Instructions for the task:
From the entries below, copy every line that holds the word "base".

(Collected data entries)
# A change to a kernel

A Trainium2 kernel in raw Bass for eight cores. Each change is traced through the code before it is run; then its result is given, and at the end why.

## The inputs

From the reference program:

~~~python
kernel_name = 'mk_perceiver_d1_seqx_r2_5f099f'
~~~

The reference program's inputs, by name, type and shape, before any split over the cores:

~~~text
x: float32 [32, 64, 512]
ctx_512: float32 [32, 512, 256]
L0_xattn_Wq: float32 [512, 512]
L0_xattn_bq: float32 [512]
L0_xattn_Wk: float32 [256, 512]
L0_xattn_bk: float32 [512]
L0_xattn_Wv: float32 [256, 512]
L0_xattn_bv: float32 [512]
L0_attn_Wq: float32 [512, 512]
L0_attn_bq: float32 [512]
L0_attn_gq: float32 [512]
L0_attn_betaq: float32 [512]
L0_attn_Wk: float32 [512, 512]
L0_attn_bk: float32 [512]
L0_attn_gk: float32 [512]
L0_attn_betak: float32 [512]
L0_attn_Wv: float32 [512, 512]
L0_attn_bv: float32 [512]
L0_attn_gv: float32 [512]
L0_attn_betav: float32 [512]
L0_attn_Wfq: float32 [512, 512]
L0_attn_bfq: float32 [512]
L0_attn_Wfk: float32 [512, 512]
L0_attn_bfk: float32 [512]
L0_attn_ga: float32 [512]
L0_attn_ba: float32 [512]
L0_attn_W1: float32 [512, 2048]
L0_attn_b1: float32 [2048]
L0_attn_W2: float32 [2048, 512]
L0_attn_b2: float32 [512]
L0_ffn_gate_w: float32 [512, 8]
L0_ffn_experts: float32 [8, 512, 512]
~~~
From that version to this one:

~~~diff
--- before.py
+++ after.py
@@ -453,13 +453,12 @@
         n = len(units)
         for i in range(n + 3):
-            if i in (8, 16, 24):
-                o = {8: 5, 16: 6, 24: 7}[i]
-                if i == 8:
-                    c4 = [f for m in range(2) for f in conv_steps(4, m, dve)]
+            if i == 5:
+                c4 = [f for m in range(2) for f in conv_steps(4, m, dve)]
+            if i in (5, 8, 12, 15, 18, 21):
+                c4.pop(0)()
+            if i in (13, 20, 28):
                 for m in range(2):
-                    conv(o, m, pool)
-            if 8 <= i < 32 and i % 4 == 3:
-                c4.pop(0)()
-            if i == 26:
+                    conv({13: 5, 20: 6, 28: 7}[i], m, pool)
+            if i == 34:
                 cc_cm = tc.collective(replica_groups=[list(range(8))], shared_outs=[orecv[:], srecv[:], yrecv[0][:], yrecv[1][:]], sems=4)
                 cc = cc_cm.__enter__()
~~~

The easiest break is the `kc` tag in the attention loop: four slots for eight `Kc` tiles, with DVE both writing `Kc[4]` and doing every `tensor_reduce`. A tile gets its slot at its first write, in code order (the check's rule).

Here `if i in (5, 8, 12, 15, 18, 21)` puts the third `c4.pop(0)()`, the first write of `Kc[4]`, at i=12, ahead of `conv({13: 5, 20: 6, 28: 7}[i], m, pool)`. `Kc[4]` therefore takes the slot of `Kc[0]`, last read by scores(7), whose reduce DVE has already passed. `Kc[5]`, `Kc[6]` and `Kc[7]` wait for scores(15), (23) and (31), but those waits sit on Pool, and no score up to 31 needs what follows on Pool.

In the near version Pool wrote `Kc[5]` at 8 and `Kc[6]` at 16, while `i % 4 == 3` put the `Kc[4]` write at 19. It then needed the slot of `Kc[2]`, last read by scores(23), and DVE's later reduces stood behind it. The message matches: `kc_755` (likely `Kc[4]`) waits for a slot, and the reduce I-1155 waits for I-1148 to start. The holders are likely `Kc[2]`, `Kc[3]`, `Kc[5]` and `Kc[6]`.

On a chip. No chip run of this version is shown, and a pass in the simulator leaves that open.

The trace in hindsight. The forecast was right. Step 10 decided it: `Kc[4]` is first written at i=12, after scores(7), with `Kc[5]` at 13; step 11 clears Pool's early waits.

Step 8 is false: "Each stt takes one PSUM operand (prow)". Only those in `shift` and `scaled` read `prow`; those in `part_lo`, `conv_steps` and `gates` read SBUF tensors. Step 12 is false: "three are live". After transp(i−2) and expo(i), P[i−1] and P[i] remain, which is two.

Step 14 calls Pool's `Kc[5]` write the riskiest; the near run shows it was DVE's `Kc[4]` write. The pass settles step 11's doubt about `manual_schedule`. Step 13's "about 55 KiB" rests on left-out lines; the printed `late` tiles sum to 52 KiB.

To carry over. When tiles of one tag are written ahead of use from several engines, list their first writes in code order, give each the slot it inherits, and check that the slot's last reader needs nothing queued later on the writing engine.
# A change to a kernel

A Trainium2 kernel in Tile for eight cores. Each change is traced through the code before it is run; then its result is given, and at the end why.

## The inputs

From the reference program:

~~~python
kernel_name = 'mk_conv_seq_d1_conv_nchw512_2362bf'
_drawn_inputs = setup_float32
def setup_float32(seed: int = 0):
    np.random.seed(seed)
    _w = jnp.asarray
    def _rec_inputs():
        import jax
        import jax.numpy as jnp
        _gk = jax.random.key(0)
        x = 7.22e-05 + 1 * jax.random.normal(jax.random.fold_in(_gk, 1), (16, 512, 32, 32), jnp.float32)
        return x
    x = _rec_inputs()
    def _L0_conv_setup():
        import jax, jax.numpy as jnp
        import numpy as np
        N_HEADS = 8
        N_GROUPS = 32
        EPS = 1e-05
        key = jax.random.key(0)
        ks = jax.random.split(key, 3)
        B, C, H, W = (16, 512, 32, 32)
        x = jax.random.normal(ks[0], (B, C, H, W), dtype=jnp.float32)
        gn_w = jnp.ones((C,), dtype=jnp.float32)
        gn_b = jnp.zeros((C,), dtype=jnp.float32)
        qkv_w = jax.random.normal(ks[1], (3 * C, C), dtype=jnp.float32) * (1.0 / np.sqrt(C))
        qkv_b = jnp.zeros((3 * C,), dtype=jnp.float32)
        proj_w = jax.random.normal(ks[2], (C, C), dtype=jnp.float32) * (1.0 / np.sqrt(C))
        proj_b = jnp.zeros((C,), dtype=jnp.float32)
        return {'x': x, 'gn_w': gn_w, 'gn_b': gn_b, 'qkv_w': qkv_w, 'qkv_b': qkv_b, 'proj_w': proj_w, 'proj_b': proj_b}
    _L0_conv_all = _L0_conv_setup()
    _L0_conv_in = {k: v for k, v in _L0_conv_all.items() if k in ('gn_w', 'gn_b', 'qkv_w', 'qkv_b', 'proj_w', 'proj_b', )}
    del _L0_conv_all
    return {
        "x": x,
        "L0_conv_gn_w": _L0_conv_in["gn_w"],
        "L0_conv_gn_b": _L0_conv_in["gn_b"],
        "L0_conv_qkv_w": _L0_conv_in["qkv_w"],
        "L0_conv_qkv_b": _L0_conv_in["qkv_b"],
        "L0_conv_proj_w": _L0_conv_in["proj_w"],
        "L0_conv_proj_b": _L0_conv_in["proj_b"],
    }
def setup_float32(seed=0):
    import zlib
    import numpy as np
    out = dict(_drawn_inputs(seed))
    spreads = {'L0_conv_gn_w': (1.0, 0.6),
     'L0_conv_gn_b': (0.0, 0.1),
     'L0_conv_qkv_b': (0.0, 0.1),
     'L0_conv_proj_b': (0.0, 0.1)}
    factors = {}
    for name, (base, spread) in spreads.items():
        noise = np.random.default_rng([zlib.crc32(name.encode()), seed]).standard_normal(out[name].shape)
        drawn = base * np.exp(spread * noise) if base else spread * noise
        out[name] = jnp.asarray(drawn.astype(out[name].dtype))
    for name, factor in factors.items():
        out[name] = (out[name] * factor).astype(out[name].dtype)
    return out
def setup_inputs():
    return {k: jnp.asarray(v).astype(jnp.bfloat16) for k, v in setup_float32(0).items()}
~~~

Reply to the task:
    for name, (base, spread) in spreads.items():
        drawn = base * np.exp(spread * noise) if base else spread * noise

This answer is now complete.